_Task directions_:
In the data below, find the line containing "if inner or s +", then set down that line and every later line up to and including the line containing "act.wait_ge(r_ht, s)", exactly.

[Dataset items]
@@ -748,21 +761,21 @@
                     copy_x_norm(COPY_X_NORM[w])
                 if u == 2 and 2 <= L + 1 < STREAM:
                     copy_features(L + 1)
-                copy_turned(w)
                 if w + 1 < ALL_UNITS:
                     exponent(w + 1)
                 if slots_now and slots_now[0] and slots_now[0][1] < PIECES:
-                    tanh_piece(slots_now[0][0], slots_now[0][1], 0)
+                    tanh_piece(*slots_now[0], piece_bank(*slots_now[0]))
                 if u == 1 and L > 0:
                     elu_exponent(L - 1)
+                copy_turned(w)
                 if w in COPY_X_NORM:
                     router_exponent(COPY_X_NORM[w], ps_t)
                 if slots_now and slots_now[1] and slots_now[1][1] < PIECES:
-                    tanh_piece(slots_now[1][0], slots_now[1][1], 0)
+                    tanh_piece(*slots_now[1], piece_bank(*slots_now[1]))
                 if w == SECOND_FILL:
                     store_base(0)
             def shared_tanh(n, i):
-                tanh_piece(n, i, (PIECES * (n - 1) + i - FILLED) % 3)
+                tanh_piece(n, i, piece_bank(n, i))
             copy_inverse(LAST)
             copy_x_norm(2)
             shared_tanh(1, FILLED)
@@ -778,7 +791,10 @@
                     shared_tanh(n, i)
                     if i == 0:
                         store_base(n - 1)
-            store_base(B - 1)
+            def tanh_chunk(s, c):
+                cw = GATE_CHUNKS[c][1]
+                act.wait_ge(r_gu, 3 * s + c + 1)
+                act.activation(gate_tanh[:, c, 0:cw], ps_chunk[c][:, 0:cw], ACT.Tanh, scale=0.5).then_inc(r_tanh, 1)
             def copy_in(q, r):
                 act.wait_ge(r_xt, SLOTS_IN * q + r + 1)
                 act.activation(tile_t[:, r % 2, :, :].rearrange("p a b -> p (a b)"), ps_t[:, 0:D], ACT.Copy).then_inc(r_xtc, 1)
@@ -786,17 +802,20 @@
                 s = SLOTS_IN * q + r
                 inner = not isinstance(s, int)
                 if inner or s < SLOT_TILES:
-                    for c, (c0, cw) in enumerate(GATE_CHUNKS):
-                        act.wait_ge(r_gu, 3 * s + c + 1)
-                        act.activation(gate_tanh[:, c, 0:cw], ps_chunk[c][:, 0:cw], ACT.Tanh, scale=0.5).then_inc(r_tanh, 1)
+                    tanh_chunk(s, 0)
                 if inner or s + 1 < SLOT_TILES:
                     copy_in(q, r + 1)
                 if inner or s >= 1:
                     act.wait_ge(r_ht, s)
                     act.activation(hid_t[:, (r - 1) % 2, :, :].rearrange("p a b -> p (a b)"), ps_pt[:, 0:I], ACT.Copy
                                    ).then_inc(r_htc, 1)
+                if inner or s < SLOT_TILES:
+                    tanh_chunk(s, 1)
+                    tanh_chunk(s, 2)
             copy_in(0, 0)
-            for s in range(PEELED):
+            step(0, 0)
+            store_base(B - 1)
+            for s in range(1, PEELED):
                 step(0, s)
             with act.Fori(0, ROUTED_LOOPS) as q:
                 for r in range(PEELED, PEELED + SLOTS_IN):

_Solution to the problem_:
                 if inner or s + 1 < SLOT_TILES:
                     copy_in(q, r + 1)
                 if inner or s >= 1:
                     act.wait_ge(r_ht, s)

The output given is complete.